Exercise inputs:
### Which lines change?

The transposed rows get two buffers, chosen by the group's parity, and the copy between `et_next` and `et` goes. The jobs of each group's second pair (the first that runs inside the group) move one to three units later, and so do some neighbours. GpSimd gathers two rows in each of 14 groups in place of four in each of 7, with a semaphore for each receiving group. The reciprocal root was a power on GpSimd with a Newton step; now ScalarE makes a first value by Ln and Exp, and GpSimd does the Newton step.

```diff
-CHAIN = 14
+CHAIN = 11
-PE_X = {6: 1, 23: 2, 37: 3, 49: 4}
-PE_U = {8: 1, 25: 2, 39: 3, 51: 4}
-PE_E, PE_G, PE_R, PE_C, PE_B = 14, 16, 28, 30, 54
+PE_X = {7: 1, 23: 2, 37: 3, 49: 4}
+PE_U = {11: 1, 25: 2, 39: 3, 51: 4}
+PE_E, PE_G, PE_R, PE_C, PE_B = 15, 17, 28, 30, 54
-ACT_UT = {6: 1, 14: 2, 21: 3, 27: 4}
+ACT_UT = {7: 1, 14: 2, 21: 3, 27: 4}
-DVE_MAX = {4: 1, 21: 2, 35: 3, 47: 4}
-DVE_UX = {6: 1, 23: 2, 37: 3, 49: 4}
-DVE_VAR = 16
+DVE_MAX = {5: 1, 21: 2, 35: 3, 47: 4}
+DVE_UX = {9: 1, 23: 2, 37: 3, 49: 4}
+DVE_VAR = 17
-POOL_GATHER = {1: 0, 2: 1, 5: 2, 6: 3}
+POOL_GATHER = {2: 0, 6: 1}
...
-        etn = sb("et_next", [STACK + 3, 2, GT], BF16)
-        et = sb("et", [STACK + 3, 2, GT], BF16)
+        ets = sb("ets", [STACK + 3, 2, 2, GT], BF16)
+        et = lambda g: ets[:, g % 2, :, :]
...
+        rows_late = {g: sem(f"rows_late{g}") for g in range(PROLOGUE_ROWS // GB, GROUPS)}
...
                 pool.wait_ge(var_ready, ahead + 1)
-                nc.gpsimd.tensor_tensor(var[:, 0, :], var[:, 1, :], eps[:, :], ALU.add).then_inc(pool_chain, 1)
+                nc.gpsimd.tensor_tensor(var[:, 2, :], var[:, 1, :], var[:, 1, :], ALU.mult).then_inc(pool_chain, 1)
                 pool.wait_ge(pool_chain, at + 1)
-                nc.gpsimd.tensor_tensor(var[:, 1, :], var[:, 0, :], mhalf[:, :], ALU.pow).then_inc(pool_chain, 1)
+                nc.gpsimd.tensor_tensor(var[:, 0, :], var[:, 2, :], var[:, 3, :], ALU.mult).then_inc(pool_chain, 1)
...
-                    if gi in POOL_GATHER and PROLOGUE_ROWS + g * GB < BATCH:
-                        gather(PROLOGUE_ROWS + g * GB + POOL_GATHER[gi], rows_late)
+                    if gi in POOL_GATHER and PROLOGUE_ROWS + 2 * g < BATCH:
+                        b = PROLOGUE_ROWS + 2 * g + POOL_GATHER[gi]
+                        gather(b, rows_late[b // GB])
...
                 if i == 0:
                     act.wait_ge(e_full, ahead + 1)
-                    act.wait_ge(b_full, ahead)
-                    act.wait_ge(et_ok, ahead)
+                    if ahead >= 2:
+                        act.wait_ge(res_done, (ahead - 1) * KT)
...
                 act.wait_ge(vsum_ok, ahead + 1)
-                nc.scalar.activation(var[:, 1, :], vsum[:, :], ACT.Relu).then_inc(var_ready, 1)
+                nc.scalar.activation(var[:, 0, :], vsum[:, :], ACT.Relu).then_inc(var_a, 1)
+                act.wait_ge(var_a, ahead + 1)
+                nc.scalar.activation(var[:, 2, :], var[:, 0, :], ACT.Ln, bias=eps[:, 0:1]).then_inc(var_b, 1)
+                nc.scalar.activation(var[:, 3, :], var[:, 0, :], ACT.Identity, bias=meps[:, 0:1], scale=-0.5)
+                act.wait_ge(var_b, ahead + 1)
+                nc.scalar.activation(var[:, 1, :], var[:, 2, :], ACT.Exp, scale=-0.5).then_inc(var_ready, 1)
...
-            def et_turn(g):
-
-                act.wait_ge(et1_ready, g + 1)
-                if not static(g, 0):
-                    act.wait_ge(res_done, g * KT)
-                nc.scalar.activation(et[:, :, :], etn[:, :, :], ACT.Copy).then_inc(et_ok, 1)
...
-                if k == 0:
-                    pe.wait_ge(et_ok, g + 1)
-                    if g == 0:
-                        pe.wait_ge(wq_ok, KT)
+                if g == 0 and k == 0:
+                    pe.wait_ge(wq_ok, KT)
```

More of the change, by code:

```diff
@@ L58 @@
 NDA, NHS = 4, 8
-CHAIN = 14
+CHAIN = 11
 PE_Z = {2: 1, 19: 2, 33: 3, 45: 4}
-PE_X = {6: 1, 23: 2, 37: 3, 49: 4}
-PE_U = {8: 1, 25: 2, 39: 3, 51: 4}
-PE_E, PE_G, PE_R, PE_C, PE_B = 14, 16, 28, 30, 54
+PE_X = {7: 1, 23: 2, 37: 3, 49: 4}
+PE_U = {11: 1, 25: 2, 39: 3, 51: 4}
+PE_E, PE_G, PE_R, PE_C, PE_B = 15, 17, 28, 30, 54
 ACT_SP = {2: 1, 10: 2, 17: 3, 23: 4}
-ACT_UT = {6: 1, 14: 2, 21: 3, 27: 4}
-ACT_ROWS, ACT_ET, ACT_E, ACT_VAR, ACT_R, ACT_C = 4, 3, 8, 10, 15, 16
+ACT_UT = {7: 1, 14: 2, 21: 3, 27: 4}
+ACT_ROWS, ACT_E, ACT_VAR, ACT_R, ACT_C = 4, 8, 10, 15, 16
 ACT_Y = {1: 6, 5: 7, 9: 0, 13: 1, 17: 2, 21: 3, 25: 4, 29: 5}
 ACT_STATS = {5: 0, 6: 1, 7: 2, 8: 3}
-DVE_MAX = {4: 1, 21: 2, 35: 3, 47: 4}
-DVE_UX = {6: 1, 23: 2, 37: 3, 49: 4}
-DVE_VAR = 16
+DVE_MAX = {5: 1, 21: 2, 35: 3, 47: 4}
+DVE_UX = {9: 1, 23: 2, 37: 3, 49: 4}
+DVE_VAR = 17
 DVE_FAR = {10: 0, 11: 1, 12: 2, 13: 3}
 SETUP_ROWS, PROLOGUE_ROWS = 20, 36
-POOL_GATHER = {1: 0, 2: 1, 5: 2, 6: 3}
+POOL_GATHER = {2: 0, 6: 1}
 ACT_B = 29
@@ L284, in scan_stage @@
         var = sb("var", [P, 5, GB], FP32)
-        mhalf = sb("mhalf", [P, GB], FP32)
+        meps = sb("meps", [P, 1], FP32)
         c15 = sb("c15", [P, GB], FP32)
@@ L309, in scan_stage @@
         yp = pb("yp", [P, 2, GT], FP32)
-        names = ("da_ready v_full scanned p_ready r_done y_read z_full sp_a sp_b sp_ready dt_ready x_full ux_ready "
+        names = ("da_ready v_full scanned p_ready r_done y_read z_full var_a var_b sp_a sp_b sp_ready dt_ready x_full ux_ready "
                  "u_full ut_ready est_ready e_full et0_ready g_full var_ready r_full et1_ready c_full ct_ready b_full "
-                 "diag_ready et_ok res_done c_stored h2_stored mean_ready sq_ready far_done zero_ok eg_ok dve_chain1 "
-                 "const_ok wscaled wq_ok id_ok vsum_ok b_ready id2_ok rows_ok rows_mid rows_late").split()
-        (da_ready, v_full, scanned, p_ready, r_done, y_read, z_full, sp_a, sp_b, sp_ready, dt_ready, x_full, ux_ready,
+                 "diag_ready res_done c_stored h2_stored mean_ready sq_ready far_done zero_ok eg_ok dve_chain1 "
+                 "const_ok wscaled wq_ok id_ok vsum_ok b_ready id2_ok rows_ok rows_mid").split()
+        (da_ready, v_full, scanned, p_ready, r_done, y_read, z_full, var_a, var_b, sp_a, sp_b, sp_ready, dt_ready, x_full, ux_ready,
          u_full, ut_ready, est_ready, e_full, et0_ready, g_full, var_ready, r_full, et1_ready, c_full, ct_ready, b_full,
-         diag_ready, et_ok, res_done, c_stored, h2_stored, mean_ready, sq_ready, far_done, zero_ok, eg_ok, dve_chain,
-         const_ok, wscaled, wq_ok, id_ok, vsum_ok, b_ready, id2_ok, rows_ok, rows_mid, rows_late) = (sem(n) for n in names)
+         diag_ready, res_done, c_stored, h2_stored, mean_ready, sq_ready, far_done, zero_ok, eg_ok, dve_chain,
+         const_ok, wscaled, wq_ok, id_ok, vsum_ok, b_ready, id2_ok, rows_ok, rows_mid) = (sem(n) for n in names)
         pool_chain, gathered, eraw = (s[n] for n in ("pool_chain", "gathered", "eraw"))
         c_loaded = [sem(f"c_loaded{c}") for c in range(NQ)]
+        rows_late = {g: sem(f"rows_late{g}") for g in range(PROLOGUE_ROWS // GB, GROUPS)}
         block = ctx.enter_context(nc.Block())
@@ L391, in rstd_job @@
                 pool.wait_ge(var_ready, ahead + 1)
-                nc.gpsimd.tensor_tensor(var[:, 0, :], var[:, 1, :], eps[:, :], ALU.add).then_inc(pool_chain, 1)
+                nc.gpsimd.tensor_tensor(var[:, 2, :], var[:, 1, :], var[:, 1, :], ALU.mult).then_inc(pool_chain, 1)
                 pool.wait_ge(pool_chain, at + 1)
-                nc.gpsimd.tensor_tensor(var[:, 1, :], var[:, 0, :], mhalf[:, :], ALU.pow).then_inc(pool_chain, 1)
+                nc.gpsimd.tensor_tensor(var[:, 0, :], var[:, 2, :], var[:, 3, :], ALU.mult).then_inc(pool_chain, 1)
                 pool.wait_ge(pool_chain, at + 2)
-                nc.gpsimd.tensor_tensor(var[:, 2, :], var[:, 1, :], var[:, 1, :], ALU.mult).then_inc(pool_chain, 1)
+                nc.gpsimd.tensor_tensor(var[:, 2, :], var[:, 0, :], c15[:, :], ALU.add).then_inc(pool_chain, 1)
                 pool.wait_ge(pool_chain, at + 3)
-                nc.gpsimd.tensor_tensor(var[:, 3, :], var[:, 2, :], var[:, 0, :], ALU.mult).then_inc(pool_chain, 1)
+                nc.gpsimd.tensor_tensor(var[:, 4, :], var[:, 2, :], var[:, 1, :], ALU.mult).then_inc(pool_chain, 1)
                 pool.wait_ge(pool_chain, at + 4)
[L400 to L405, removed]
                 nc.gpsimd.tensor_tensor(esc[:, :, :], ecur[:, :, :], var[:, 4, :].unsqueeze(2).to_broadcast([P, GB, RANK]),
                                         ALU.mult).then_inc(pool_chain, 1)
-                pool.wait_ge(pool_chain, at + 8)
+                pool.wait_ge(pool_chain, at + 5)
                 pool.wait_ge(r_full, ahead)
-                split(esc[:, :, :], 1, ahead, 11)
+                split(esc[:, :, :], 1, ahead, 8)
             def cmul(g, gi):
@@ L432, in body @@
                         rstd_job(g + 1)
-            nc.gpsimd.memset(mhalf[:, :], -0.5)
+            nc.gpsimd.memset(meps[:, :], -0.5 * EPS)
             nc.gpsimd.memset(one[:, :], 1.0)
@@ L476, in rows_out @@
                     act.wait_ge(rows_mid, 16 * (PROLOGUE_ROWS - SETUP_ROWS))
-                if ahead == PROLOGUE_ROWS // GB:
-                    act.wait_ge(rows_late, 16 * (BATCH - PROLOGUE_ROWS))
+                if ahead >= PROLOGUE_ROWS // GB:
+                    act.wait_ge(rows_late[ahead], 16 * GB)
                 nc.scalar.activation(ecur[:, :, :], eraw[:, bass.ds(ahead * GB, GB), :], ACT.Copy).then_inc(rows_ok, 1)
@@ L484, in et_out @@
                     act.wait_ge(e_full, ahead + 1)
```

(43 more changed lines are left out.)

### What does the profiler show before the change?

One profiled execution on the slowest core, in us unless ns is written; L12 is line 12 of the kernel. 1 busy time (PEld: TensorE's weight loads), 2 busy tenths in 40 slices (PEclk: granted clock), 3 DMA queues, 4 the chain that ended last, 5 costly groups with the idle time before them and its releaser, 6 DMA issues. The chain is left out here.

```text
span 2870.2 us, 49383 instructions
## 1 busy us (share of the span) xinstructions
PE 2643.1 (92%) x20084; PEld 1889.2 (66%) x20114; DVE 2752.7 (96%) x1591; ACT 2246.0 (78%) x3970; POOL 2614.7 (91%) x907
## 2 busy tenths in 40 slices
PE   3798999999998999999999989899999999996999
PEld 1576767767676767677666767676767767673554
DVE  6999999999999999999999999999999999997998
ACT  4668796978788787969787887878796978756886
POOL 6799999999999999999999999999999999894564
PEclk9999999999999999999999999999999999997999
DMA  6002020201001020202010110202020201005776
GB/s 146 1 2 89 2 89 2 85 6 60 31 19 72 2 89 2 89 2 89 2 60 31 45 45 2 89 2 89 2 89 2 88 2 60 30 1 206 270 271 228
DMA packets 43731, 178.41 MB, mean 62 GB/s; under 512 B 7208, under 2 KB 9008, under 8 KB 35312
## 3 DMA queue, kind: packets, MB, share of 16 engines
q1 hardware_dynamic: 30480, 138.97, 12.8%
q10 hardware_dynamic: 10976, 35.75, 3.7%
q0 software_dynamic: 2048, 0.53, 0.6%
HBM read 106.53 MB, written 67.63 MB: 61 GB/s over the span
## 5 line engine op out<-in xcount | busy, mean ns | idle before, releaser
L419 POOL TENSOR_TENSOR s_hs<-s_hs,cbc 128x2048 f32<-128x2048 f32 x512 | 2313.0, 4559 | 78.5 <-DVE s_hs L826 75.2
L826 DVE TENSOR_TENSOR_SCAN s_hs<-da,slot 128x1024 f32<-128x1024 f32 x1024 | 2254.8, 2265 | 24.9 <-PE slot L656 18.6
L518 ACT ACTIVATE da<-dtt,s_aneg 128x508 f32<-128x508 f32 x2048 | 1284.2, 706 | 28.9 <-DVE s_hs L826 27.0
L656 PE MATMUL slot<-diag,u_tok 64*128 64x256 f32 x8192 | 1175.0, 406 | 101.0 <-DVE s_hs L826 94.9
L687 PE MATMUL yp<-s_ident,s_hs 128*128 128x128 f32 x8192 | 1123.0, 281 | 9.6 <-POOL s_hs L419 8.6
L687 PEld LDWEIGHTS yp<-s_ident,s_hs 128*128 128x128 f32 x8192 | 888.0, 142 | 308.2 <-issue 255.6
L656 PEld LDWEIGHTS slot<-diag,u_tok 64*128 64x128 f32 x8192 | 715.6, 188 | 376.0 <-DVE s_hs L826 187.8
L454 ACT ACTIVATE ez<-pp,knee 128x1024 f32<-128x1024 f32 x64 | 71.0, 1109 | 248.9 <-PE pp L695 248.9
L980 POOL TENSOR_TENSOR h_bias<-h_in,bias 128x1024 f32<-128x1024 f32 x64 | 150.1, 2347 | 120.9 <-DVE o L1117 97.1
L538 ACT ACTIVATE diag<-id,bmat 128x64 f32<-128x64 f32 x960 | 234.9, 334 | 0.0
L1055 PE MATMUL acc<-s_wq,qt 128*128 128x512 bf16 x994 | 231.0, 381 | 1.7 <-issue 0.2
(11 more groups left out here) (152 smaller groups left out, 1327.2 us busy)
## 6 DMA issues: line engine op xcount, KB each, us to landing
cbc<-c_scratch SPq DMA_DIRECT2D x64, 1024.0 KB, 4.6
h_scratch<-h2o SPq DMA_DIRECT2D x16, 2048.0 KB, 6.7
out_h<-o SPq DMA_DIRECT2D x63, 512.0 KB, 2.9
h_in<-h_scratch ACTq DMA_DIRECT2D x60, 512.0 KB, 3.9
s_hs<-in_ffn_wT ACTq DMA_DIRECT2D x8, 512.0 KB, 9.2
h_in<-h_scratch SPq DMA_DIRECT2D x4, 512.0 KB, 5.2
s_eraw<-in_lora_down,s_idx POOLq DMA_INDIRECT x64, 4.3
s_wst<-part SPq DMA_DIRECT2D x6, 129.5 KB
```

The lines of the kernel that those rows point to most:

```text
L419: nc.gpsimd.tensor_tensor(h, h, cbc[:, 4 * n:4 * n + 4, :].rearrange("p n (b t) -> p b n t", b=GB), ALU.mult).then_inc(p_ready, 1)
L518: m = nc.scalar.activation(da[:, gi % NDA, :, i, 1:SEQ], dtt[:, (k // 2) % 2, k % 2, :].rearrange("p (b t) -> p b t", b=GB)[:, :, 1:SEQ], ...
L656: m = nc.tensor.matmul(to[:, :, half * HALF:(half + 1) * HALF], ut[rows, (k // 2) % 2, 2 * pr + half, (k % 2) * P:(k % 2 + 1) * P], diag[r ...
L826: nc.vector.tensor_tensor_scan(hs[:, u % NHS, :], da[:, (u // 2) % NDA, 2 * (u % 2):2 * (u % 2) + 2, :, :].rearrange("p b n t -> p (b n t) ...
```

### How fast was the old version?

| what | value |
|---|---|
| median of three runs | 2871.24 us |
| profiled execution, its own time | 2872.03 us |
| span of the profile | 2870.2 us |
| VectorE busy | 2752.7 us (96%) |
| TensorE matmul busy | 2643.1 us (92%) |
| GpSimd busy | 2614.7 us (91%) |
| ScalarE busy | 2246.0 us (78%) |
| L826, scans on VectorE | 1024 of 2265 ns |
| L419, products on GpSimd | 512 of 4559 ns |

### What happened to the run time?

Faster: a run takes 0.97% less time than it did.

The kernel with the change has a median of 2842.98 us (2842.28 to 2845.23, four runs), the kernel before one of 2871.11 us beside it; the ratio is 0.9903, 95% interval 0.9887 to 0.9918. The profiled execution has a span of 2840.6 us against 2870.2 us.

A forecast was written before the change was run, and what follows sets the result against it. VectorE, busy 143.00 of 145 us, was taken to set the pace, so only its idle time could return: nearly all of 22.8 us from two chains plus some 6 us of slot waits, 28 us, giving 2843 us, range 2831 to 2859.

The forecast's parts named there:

About this task: From the records above, state how many lines contain the word "packets", and leave out everything else.

Response box: 2